= Eduardo Pavlovsky =

Argentinian author and actor (1933–2015)

Eduardo Alejo Pavlovsky, often nicknamed Tato Pavlovsky, (December 10, 1933 – October 4, 2015) was an Argentine playwright, psychoanalyst, actor, and novelist. His best-known plays included El señor Galindez in 1973, La muerte de Margueritte Duras, and Potestad.

== Biography ==
Pavlovsky was born in Buenos Aires, Argentina, on December 10, 1933. He originally became a doctor, psychoanalyst and therapist. According to the Buenos Aires Herald, Pavlovsky is considered a "pioneer of psychodrama in Latin America." He simultaneously began writing plays, often focusing on social and political issues affecting Argentina during the era. His first major play, El señor Galindez, which debuted in 1973, focused on the a torturer who also holds a separate, day-to-day job while keeping his involvement in torture a secret. His other plays included Potestad, Rojos globos rojos, La muerte de Marguerite Duras, La espera trágica, La mueca, Telarañas, El cardenal, Variaciones Meyerhold, and Sólo brumas.

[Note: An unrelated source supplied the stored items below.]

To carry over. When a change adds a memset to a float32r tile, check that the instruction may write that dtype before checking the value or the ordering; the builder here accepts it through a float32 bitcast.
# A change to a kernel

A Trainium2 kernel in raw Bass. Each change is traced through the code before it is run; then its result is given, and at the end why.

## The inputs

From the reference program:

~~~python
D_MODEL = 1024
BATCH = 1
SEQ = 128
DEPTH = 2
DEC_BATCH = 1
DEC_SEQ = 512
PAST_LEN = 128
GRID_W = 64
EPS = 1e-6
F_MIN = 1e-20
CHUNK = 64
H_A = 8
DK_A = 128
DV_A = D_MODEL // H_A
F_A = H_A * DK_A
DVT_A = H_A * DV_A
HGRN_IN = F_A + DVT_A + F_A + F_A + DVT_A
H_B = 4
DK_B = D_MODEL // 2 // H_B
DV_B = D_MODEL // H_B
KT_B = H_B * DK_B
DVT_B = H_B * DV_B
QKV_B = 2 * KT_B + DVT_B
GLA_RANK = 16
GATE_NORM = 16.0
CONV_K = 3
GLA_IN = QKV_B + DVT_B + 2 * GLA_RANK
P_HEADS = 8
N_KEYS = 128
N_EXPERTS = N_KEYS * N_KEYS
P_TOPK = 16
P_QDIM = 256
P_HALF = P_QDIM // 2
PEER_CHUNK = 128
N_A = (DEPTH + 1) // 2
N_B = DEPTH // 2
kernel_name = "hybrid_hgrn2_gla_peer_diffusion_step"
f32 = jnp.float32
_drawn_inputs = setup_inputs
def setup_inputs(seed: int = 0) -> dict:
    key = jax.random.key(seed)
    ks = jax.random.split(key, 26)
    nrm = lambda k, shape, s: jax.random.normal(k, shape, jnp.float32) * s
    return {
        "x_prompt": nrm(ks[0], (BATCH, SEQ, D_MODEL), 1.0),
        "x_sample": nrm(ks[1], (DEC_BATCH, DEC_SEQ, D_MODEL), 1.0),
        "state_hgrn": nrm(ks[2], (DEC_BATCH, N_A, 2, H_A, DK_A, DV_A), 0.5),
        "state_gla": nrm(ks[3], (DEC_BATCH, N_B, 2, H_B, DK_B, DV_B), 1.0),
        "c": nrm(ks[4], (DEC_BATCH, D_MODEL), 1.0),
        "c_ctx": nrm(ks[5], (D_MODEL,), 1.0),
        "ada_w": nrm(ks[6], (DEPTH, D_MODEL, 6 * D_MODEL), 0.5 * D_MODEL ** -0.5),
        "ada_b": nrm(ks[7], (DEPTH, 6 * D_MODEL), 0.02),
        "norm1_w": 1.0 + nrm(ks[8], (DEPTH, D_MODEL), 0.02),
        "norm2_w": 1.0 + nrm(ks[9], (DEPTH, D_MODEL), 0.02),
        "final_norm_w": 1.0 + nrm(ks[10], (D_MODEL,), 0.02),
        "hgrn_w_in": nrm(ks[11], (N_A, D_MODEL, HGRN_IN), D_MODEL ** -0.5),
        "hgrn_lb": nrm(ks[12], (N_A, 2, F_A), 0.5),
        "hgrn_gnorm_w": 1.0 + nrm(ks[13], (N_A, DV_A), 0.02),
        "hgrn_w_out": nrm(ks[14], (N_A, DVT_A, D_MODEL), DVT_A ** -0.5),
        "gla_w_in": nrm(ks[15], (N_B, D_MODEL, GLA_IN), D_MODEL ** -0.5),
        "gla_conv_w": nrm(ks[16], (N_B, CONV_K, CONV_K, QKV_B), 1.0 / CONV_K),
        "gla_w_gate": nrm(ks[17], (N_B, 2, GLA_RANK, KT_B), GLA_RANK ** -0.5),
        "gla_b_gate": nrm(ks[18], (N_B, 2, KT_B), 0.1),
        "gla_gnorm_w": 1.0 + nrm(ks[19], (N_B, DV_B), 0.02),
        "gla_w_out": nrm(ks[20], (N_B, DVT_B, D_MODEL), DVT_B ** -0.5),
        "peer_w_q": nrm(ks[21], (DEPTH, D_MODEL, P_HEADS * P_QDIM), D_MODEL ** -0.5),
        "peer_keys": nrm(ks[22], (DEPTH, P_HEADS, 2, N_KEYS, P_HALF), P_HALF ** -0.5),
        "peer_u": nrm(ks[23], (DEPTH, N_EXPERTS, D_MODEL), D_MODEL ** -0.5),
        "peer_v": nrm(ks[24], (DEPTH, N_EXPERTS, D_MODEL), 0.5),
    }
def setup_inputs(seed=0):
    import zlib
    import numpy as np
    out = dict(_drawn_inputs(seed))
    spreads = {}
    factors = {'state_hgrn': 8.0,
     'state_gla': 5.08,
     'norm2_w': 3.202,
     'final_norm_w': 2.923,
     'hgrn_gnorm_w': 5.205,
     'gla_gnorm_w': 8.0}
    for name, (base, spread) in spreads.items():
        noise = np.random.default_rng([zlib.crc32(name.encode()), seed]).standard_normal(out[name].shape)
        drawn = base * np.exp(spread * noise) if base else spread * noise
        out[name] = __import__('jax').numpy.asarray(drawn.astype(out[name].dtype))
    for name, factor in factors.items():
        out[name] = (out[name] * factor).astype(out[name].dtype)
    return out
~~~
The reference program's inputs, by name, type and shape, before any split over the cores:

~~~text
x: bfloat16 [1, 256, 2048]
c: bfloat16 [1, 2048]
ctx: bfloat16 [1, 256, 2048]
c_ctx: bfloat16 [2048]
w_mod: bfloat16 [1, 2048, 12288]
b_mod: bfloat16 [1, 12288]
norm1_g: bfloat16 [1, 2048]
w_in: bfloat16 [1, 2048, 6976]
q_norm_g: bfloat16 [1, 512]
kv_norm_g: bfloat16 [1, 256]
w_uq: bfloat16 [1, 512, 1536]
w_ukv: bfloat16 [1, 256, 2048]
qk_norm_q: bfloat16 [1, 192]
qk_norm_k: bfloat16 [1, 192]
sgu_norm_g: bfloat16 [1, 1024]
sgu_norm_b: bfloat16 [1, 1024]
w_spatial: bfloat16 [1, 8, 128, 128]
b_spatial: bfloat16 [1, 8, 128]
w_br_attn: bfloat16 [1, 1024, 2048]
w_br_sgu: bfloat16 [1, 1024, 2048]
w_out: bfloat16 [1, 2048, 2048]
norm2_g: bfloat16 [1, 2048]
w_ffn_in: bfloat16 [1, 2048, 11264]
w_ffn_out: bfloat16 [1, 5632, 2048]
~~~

He fled Argentina during the late 1970s during the National Reorganization Process military dictatorship of Jorge Rafael Videla following a series of threats. He lived in exile in Spain until a democratic government was restored during the late 1980s.

His film credits as an actor included Tangos, the Exile of Gardel in 1986 and The Cloud in 1998, both of which were directed by Fernando Solanas. Pavlovsky also published a novel, "Sentido contrario," in 1997.

Eduardo Pavlovsky died in Buenos Aires on October 4, 2015, at age 81.

His son Federico is an Argentine psychiatrist and journalist.